資本主義は、シピボのコミュニティに安価で入手しやすく「効き目の見える」化学薬品をもたらした。既に普及していたキリスト教の影響も相俟って、ムラヤやオナヤによる病気直しの需要は激減していったものと考えられる。

2021年8月のある日、街頭インタビューを行ったあるシピボの女性は、オナヤのもとを訪れることがあるかという私の質問にこう返した。
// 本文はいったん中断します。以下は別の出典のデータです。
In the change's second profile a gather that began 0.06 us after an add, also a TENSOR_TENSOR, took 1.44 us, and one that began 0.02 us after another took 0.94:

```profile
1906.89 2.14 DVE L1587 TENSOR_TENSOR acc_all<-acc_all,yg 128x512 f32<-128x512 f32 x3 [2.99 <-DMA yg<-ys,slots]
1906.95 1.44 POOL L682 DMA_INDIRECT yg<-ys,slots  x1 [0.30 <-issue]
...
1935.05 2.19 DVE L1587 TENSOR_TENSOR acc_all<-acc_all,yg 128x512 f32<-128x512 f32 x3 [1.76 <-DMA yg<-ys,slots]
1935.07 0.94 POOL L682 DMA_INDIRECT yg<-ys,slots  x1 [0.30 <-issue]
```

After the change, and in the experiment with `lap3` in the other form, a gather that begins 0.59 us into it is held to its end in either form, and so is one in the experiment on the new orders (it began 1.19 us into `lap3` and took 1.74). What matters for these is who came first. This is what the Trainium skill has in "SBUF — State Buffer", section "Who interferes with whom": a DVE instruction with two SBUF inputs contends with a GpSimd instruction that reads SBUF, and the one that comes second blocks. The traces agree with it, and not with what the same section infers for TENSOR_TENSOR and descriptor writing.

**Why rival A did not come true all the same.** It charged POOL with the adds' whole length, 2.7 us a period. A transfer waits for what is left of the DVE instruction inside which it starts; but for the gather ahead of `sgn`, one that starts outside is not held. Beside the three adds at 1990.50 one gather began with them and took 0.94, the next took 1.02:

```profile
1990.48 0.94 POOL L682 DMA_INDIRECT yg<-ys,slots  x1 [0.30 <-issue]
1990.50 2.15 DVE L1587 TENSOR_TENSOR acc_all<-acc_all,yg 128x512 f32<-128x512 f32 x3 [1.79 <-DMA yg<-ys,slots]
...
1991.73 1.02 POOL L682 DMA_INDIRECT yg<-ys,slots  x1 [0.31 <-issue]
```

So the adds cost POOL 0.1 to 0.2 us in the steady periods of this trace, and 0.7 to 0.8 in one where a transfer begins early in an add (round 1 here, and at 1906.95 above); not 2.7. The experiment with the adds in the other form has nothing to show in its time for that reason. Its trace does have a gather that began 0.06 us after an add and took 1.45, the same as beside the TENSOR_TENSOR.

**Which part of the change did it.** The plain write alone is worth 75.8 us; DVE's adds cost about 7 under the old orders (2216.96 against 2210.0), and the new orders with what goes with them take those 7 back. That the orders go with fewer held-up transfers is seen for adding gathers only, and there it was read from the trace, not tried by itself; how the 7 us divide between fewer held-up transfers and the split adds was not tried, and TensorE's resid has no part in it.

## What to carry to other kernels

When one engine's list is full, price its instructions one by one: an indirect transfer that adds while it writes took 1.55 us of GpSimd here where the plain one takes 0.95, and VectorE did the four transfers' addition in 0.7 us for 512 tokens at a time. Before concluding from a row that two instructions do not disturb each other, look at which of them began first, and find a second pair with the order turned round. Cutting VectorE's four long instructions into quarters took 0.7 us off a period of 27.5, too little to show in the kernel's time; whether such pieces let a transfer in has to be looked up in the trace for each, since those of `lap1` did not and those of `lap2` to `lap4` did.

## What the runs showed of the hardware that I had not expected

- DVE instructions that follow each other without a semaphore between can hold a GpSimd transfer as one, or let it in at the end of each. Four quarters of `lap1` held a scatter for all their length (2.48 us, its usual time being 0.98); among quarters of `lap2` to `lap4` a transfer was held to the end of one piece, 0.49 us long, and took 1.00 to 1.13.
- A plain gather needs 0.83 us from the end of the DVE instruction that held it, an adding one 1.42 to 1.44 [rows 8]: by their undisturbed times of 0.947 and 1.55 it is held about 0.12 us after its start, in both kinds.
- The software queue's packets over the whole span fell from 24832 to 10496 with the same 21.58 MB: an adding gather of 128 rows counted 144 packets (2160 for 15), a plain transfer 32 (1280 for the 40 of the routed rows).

「(オナヤの元には)全く行きません。何をやっているのかわからないし、信じていませんから。最終的に信じなくなった、といった方が正しいですね。でも昔はいたんですよ、本物のムラヤとオナヤが」

また別のシピボの青年は、怒りと共にこう語った。

「もうシピボには、ムラヤはおろか、オナヤすら残っていません。大量のアルコールを摂取しては酔っ払い、修行に励む代わりに呪いをかけあっている。本物のオナヤであれば、アルコールで身体を汚すことも多額のお金を要求することもありません」

それでも1人くらいは残っているのではないかと食い下がる私を見据えて、「可能性はあるかもしれませんが、私は1人のオナヤも知りません。それでも尚オナヤがいると言い張るのは、その人たちがそう信じたいからじゃないですか?」。